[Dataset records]
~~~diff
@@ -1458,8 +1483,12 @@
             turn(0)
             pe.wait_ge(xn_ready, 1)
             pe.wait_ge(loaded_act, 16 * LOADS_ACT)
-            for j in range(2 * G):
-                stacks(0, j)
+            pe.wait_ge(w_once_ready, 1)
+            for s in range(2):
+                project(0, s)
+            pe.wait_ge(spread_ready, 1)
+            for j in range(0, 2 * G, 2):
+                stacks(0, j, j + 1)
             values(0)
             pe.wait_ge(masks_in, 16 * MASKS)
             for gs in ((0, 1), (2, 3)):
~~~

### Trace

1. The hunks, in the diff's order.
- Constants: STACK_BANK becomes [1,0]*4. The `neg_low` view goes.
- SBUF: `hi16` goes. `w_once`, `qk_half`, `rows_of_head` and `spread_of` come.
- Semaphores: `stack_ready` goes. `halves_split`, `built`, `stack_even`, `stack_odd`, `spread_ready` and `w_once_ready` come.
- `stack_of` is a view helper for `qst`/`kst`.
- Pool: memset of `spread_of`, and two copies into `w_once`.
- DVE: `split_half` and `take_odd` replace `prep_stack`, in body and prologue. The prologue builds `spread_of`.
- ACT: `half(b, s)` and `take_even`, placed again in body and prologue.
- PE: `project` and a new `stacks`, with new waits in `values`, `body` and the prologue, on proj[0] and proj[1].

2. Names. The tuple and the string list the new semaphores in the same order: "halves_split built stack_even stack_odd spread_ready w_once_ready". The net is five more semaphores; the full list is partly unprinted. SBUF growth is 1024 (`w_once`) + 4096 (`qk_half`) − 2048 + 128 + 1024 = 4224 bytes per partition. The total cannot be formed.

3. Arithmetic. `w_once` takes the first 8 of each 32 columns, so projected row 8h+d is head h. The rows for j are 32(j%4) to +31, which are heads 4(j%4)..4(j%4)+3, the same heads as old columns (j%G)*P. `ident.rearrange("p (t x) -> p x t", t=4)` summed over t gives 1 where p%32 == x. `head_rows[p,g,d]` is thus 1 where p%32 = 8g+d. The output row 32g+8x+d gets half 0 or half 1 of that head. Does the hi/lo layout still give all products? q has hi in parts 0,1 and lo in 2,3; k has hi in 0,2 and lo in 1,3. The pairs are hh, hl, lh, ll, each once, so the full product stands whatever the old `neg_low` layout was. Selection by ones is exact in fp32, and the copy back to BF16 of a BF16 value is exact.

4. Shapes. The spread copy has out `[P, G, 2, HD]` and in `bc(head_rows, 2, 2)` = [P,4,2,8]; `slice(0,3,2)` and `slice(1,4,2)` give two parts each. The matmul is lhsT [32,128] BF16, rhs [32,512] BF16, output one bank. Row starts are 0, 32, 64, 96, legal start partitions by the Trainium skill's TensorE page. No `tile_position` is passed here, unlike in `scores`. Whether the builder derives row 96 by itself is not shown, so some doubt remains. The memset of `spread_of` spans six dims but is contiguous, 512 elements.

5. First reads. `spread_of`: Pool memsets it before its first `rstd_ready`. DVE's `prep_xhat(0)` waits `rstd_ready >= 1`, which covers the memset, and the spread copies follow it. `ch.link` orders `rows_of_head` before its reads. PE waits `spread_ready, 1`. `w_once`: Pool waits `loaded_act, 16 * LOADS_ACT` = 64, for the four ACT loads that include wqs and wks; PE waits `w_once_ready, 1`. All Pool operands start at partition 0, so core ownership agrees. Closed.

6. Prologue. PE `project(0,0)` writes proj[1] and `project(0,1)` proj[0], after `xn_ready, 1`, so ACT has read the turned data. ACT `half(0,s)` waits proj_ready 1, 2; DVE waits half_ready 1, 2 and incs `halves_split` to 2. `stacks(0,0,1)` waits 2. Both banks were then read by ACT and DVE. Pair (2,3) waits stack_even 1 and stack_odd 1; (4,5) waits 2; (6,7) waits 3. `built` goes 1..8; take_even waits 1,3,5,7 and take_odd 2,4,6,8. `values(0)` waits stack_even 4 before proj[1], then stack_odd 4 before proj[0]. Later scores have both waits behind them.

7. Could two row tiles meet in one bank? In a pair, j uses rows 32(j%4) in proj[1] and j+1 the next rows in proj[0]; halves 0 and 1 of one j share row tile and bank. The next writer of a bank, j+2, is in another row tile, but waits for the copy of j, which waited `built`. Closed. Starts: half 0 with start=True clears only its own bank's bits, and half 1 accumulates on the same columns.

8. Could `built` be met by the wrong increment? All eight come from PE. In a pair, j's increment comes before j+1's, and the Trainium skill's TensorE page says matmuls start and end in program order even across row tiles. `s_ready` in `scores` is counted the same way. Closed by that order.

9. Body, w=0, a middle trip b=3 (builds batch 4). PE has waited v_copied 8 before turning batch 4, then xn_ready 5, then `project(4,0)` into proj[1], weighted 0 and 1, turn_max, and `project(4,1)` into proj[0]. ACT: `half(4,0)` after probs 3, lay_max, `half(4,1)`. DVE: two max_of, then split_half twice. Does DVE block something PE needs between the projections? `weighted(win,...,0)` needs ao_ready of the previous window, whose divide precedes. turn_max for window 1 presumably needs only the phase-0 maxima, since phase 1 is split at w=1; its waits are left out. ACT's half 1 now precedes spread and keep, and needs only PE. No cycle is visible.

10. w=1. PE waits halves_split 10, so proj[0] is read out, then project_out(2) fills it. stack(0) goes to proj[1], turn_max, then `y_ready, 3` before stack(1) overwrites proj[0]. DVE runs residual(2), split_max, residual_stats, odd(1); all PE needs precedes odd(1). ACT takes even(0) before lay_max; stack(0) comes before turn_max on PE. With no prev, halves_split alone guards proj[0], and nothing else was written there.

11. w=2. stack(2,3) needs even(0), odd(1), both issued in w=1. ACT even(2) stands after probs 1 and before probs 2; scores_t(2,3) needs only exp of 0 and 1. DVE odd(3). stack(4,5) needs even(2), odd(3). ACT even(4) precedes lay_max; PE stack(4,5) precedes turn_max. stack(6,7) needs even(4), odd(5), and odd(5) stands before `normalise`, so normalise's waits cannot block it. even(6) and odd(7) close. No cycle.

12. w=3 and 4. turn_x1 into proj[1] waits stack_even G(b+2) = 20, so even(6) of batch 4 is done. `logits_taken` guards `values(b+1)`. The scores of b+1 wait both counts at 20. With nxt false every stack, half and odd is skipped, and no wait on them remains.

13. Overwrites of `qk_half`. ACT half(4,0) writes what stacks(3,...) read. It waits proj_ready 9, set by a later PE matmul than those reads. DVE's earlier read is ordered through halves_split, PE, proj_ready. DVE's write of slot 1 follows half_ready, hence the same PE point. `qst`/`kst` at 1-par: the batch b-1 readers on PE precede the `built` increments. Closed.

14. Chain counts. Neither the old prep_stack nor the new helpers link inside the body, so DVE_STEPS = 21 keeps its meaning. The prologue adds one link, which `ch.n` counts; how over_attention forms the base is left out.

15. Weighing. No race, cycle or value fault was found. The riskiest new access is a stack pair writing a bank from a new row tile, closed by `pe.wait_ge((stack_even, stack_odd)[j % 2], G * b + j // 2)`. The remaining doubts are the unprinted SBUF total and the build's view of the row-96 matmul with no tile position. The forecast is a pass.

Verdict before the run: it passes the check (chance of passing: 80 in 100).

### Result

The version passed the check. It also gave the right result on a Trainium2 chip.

Assignment:
Please reproduce the records above in their entirety, exactly as given.

Exercise output:
~~~diff
@@ -1458,8 +1483,12 @@
             turn(0)
             pe.wait_ge(xn_ready, 1)
             pe.wait_ge(loaded_act, 16 * LOADS_ACT)
-            for j in range(2 * G):
-                stacks(0, j)
+            pe.wait_ge(w_once_ready, 1)
+            for s in range(2):
+                project(0, s)
+            pe.wait_ge(spread_ready, 1)
+            for j in range(0, 2 * G, 2):
+                stacks(0, j, j + 1)
             values(0)
             pe.wait_ge(masks_in, 16 * MASKS)
             for gs in ((0, 1), (2, 3)):
~~~

### Trace

1. The hunks, in the diff's order.
- Constants: STACK_BANK becomes [1,0]*4. The `neg_low` view goes.
- SBUF: `hi16` goes. `w_once`, `qk_half`, `rows_of_head` and `spread_of` come.
- Semaphores: `stack_ready` goes. `halves_split`, `built`, `stack_even`, `stack_odd`, `spread_ready` and `w_once_ready` come.
- `stack_of` is a view helper for `qst`/`kst`.
- Pool: memset of `spread_of`, and two copies into `w_once`.
- DVE: `split_half` and `take_odd` replace `prep_stack`, in body and prologue. The prologue builds `spread_of`.
- ACT: `half(b, s)` and `take_even`, placed again in body and prologue.
- PE: `project` and a new `stacks`, with new waits in `values`, `body` and the prologue, on proj[0] and proj[1].

2. Names. The tuple and the string list the new semaphores in the same order: "halves_split built stack_even stack_odd spread_ready w_once_ready". The net is five more semaphores; the full list is partly unprinted. SBUF growth is 1024 (`w_once`) + 4096 (`qk_half`) − 2048 + 128 + 1024 = 4224 bytes per partition. The total cannot be formed.

3. Arithmetic. `w_once` takes the first 8 of each 32 columns, so projected row 8h+d is head h. The rows for j are 32(j%4) to +31, which are heads 4(j%4)..4(j%4)+3, the same heads as old columns (j%G)*P. `ident.rearrange("p (t x) -> p x t", t=4)` summed over t gives 1 where p%32 == x. `head_rows[p,g,d]` is thus 1 where p%32 = 8g+d. The output row 32g+8x+d gets half 0 or half 1 of that head. Does the hi/lo layout still give all products? q has hi in parts 0,1 and lo in 2,3; k has hi in 0,2 and lo in 1,3. The pairs are hh, hl, lh, ll, each once, so the full product stands whatever the old `neg_low` layout was. Selection by ones is exact in fp32, and the copy back to BF16 of a BF16 value is exact.

4. Shapes. The spread copy has out `[P, G, 2, HD]` and in `bc(head_rows, 2, 2)` = [P,4,2,8]; `slice(0,3,2)` and `slice(1,4,2)` give two parts each. The matmul is lhsT [32,128] BF16, rhs [32,512] BF16, output one bank. Row starts are 0, 32, 64, 96, legal start partitions by the Trainium skill's TensorE page. No `tile_position` is passed here, unlike in `scores`. Whether the builder derives row 96 by itself is not shown, so some doubt remains. The memset of `spread_of` spans six dims but is contiguous, 512 elements.

5. First reads. `spread_of`: Pool memsets it before its first `rstd_ready`. DVE's `prep_xhat(0)` waits `rstd_ready >= 1`, which covers the memset, and the spread copies follow it. `ch.link` orders `rows_of_head` before its reads. PE waits `spread_ready, 1`. `w_once`: Pool waits `loaded_act, 16 * LOADS_ACT` = 64, for the four ACT loads that include wqs and wks; PE waits `w_once_ready, 1`. All Pool operands start at partition 0, so core ownership agrees. Closed.

6. Prologue. PE `project(0,0)` writes proj[1] and `project(0,1)` proj[0], after `xn_ready, 1`, so ACT has read the turned data. ACT `half(0,s)` waits proj_ready 1, 2; DVE waits half_ready 1, 2 and incs `halves_split` to 2. `stacks(0,0,1)` waits 2. Both banks were then read by ACT and DVE. Pair (2,3) waits stack_even 1 and stack_odd 1; (4,5) waits 2; (6,7) waits 3. `built` goes 1..8; take_even waits 1,3,5,7 and take_odd 2,4,6,8. `values(0)` waits stack_even 4 before proj[1], then stack_odd 4 before proj[0]. Later scores have both waits behind them.

7. Could two row tiles meet in one bank? In a pair, j uses rows 32(j%4) in proj[1] and j+1 the next rows in proj[0]; halves 0 and 1 of one j share row tile and bank. The next writer of a bank, j+2, is in another row tile, but waits for the copy of j, which waited `built`. Closed. Starts: half 0 with start=True clears only its own bank's bits, and half 1 accumulates on the same columns.

8. Could `built` be met by the wrong increment? All eight come from PE. In a pair, j's increment comes before j+1's, and the Trainium skill's TensorE page says matmuls start and end in program order even across row tiles. `s_ready` in `scores` is counted the same way. Closed by that order.

9. Body, w=0, a middle trip b=3 (builds batch 4). PE has waited v_copied 8 before turning batch 4, then xn_ready 5, then `project(4,0)` into proj[1], weighted 0 and 1, turn_max, and `project(4,1)` into proj[0]. ACT: `half(4,0)` after probs 3, lay_max, `half(4,1)`. DVE: two max_of, then split_half twice. Does DVE block something PE needs between the projections? `weighted(win,...,0)` needs ao_ready of the previous window, whose divide precedes. turn_max for window 1 presumably needs only the phase-0 maxima, since phase 1 is split at w=1; its waits are left out. ACT's half 1 now precedes spread and keep, and needs only PE. No cycle is visible.

10. w=1. PE waits halves_split 10, so proj[0] is read out, then project_out(2) fills it. stack(0) goes to proj[1], turn_max, then `y_ready, 3` before stack(1) overwrites proj[0]. DVE runs residual(2), split_max, residual_stats, odd(1); all PE needs precedes odd(1). ACT takes even(0) before lay_max; stack(0) comes before turn_max on PE. With no prev, halves_split alone guards proj[0], and nothing else was written there.

11. w=2. stack(2,3) needs even(0), odd(1), both issued in w=1. ACT even(2) stands after probs 1 and before probs 2; scores_t(2,3) needs only exp of 0 and 1. DVE odd(3). stack(4,5) needs even(2), odd(3). ACT even(4) precedes lay_max; PE stack(4,5) precedes turn_max. stack(6,7) needs even(4), odd(5), and odd(5) stands before `normalise`, so normalise's waits cannot block it. even(6) and odd(7) close. No cycle.

12. w=3 and 4. turn_x1 into proj[1] waits stack_even G(b+2) = 20, so even(6) of batch 4 is done. `logits_taken` guards `values(b+1)`. The scores of b+1 wait both counts at 20. With nxt false every stack, half and odd is skipped, and no wait on them remains.

13. Overwrites of `qk_half`. ACT half(4,0) writes what stacks(3,...) read. It waits proj_ready 9, set by a later PE matmul than those reads. DVE's earlier read is ordered through halves_split, PE, proj_ready. DVE's write of slot 1 follows half_ready, hence the same PE point. `qst`/`kst` at 1-par: the batch b-1 readers on PE precede the `built` increments. Closed.

14. Chain counts. Neither the old prep_stack nor the new helpers link inside the body, so DVE_STEPS = 21 keeps its meaning. The prologue adds one link, which `ch.n` counts; how over_attention forms the base is left out.

15. Weighing. No race, cycle or value fault was found. The riskiest new access is a stack pair writing a bank from a new row tile, closed by `pe.wait_ge((stack_even, stack_odd)[j % 2], G * b + j // 2)`. The remaining doubts are the unprinted SBUF total and the build's view of the row-96 matmul with no tile position. The forecast is a pass.

Verdict before the run: it passes the check (chance of passing: 80 in 100).

### Result

The version passed the check. It also gave the right result on a Trainium2 chip.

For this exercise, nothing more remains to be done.